Jan 27 2009
Mental Health Among Adults In England, 2007
The latest news - from Medical News Today - shows approximately one person in four had some psychiatric disorder in 2007, according to NatCen (National Centre for Social Research) in collaboration with the University of Leicester for the NHS Information Centre for health and social care. The figures seem to be broken down into those with a common mental disorder (such as depression or anxiety) and those with a “more severe psychiatric disorder”. Personality disorders (well, borderline and antisocial, at least) did get mentioned- at 0.4% & 0.3% prevalence respectively - but the abstract seems to cloud more than it reveals. There seems no breakdown between psychological and psychiatric disorders, although PTSD is mentioned in passing.

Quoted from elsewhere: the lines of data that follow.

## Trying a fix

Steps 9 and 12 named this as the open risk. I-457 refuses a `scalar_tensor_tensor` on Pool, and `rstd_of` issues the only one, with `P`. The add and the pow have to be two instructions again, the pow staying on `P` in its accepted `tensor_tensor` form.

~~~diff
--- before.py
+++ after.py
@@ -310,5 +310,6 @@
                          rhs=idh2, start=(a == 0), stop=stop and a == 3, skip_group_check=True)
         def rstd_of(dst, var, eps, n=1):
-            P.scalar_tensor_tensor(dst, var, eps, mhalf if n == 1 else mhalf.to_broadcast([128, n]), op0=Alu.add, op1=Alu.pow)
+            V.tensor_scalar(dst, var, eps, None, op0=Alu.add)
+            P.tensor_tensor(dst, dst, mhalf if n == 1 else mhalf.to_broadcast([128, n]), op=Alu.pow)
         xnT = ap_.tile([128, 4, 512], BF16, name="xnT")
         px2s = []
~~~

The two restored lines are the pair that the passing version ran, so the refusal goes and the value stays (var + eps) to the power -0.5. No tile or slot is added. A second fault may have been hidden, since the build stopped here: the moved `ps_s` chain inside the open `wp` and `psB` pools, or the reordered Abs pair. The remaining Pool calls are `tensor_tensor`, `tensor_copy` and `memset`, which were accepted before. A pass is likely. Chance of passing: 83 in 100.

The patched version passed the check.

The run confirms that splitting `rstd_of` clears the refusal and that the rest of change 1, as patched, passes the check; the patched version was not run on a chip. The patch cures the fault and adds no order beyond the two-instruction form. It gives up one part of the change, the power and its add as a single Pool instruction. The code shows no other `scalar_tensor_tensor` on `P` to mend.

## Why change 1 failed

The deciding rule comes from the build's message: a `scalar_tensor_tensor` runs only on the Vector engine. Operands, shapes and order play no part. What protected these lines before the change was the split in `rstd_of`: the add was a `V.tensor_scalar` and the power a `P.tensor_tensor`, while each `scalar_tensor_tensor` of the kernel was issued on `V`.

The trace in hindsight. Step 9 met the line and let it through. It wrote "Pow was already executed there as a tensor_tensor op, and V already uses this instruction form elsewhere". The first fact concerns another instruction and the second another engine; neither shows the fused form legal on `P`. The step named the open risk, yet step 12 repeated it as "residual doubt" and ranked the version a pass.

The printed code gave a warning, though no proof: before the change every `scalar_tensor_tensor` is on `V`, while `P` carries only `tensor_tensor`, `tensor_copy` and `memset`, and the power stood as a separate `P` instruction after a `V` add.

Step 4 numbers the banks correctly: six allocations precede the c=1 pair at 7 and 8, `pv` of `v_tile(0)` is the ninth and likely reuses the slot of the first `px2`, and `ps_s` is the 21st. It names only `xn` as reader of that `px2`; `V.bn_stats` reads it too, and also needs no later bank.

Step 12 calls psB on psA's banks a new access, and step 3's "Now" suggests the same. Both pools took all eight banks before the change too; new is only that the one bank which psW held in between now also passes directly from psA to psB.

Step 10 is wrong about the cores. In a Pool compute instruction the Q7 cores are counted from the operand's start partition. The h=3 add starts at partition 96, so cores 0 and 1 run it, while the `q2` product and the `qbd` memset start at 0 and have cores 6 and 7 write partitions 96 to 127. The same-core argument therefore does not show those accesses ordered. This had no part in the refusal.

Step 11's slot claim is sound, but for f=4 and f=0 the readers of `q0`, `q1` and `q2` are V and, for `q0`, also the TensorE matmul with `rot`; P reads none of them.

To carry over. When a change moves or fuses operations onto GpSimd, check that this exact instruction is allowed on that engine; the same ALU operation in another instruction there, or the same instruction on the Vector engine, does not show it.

What is quite shocking is the rate for treatment:
Problem % Treated
psychotic disorder 65% 2 in 3
neurotic symptoms 32% 1 in 3
mixed anxiety 15% 1 in 6
and depression
These figures are quite shaming: how so many people who have been through the psychiatric sausage machine and diagnosed but have not been deemed worthy of treatment is scandalous. Either the Health Service is so massively underfunded that one of the most common causes of ill-health has to be rationed to many on grounds of cost and a large number of suffers consigned to an unsupported, bleak and frightening future, or those diagnosed with mental health difficulties are not considered worthy of treatment or even treatable. These figures only show those who have actually been diagnosed and took part in the survey - how many more are suffering in silence is unknown.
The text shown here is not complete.